If $A^2 = I$, then $A$ is diagonalizable, and is $I$ if $1$ is its only eigenvalue 
Let $A$ be a square matrix of order $n$ such that $A^2 = I$.

*

*Prove that if $1$ is the only eigenvalue of $A$, then $A = I$.

*Prove that $A$ is diagonalizable.


For  (1), I know that there are two eigenvalues which are $1$ and $-1$, how do I go about proving what the question asks me?
 A: If $A \neq I$, then there is a (non-zero) vector $v$ such that $v \neq Av$, which is to say $v-Av \neq 0$. But then we have
$$
A(v-Av) = Av - A^2v = Av - Iv = Av - v = -(v-Av)
$$
which means that $v-Av$ is a non-zero eigenvector of $A$ with eigenvalue $-1$. Thus we have proven
$$
A \neq I \implies A\text{ has } -1\text{ as an eigenvalue}
$$
which is the contraposition of what we were asked to prove, and we are therefore done.
A: You are right, eigenvalues are $1$ and $-1$.
For diagonalizable part: 
$$A^2=I$$ Therefore the characteristic polynomial is $( \lambda-1)(\lambda+1)=0$, hence characteristic polynomial splits.
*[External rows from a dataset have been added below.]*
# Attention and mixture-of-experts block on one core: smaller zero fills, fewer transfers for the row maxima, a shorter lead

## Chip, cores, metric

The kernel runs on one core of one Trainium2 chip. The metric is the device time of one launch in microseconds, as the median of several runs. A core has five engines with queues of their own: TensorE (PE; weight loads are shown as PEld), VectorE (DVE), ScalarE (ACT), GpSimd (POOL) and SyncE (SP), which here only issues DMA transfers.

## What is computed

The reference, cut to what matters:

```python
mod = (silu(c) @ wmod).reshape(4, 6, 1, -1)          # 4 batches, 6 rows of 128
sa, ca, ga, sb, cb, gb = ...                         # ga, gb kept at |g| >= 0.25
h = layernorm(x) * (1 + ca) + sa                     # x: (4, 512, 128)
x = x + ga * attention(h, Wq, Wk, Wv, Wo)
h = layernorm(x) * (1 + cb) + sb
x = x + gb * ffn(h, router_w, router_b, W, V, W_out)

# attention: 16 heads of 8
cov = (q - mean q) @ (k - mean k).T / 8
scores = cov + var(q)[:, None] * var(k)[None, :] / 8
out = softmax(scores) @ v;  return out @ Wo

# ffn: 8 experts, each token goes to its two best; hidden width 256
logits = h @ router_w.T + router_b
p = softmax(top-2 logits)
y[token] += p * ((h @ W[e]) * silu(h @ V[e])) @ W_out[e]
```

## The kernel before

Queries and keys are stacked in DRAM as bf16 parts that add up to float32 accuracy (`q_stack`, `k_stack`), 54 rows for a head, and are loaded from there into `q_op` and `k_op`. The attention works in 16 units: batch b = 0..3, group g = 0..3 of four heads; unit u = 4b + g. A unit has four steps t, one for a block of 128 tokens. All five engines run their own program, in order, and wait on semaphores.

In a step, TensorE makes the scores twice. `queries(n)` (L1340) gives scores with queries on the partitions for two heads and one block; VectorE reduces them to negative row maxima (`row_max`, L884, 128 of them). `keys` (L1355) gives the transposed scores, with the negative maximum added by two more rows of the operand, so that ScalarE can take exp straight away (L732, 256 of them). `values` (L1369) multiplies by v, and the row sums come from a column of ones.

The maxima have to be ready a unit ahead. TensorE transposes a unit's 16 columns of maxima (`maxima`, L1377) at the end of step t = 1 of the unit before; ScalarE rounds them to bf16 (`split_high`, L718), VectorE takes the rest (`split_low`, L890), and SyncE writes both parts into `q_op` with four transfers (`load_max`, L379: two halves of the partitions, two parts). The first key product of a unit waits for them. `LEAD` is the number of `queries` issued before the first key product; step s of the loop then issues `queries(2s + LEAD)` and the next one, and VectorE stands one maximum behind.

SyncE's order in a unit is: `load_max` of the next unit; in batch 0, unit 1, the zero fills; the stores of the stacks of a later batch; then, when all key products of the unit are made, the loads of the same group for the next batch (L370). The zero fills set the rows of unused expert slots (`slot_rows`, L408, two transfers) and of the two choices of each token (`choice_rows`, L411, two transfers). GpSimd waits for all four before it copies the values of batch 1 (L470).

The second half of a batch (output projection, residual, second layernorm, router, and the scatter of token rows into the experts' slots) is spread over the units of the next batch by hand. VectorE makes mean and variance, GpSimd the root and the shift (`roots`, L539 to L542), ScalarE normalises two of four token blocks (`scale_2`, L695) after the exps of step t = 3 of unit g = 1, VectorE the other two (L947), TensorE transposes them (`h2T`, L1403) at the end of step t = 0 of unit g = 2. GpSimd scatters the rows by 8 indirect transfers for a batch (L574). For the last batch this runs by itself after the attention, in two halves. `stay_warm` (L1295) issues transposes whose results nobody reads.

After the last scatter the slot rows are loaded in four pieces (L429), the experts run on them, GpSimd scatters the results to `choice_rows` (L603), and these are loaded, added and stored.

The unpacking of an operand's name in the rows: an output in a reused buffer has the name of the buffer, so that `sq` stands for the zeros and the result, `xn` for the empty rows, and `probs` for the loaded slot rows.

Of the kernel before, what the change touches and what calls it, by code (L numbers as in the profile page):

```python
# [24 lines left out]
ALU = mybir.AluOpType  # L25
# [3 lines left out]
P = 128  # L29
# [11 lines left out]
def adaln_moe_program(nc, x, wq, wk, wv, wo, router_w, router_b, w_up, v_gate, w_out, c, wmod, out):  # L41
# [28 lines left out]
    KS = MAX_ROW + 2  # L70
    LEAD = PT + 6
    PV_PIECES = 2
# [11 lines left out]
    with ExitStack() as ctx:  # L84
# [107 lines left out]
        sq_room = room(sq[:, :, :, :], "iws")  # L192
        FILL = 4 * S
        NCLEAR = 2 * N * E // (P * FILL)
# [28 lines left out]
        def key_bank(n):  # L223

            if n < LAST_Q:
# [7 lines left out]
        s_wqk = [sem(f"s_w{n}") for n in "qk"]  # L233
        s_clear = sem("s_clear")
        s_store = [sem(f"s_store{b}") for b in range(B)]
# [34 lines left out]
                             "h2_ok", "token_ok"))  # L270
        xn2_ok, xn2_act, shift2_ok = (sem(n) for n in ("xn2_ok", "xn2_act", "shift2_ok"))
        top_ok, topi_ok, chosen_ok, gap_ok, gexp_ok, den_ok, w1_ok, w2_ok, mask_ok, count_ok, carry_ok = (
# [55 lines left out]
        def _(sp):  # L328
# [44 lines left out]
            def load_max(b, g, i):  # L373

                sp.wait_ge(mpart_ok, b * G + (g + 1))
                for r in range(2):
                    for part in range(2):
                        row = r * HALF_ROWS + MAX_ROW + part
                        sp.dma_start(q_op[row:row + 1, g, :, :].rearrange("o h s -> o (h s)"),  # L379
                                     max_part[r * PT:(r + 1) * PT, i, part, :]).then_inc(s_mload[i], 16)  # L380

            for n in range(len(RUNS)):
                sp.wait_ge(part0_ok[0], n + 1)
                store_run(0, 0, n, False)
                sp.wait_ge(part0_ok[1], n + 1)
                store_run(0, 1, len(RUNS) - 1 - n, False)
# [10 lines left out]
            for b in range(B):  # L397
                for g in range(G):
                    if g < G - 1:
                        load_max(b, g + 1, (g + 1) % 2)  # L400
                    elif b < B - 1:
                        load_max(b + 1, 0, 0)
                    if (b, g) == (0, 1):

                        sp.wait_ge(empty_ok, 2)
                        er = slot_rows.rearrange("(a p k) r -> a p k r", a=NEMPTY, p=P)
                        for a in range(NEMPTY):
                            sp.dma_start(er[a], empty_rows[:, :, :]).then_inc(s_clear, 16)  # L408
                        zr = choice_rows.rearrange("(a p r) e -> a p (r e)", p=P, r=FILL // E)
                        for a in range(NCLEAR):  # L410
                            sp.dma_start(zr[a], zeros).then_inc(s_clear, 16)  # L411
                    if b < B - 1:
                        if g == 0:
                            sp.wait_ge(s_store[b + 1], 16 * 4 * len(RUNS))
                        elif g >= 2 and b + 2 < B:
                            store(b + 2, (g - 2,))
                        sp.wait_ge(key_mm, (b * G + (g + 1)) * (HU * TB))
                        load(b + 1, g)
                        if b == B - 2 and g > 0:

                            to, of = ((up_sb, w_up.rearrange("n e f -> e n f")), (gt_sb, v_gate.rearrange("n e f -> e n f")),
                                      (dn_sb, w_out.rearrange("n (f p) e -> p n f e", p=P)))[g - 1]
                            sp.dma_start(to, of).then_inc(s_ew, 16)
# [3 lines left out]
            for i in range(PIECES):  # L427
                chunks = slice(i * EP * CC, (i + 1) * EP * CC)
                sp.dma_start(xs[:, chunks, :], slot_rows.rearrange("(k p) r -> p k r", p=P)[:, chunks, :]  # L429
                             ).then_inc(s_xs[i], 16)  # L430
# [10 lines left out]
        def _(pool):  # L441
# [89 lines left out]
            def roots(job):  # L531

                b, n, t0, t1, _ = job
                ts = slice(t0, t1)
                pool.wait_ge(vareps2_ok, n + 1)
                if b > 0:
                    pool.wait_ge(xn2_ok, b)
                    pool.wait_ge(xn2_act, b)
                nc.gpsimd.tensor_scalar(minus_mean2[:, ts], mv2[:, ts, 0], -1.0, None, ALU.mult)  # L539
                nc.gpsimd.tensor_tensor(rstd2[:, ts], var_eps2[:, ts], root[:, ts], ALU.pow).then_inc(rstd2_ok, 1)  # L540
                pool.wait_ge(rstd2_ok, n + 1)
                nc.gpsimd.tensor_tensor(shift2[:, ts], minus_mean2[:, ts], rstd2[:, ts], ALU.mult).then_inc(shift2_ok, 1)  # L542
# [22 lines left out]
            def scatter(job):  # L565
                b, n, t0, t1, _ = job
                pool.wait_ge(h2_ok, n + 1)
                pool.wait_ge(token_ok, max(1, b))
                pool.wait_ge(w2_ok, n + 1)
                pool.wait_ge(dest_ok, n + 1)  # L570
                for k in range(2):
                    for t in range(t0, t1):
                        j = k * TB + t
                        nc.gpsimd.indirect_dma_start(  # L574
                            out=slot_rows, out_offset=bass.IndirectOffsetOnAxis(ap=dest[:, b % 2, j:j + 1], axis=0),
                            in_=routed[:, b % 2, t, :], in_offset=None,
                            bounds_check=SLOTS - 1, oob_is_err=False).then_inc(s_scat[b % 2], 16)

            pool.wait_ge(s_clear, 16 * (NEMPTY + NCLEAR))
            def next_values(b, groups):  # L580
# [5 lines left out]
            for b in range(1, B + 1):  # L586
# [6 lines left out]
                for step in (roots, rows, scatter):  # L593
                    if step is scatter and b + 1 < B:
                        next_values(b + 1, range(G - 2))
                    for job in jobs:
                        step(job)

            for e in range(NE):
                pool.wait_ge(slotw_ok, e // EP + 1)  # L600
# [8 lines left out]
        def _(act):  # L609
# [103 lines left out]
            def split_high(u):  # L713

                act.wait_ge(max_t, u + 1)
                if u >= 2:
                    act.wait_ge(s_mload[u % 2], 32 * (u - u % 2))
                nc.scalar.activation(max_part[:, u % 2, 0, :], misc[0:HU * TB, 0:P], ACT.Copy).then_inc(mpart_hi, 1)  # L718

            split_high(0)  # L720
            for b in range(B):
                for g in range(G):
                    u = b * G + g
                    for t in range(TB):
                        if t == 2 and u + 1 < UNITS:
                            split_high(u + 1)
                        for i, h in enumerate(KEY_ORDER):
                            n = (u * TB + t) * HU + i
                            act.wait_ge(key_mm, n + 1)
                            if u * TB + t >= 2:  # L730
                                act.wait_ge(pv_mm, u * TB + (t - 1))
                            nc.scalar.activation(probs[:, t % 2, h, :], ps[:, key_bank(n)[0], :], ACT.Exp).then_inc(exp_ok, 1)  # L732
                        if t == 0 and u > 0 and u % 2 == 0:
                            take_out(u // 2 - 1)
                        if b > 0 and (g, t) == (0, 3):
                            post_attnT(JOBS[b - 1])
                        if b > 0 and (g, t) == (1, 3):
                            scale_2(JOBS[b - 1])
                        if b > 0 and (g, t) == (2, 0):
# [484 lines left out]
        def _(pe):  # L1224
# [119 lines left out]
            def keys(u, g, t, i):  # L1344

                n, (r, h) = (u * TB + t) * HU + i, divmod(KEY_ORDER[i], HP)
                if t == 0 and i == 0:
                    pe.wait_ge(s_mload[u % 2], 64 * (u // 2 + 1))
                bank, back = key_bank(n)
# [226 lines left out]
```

So $A$ is diagonalizable.
A: Hint for 2. Assume "optimistically" that every vector $v$ decomposes as a sum of eigenvectors of $A$:
$$
v = v_{1} + v_{-1}.
$$
Apply $A$ to both sides to get a system of two equations in two unknowns, and solve formally for $v_{1}$ and $v_{-1}$.
Armed with the expressions from the preceding paragraph, show that you have actually found eigenvectors of $A$, and therefore have proven that $\mathbf{R}^{n}$ (or whatever field of scalars, so long as the characteristic isn't $2$) decomposes as a sum of eigenspaces of $A$.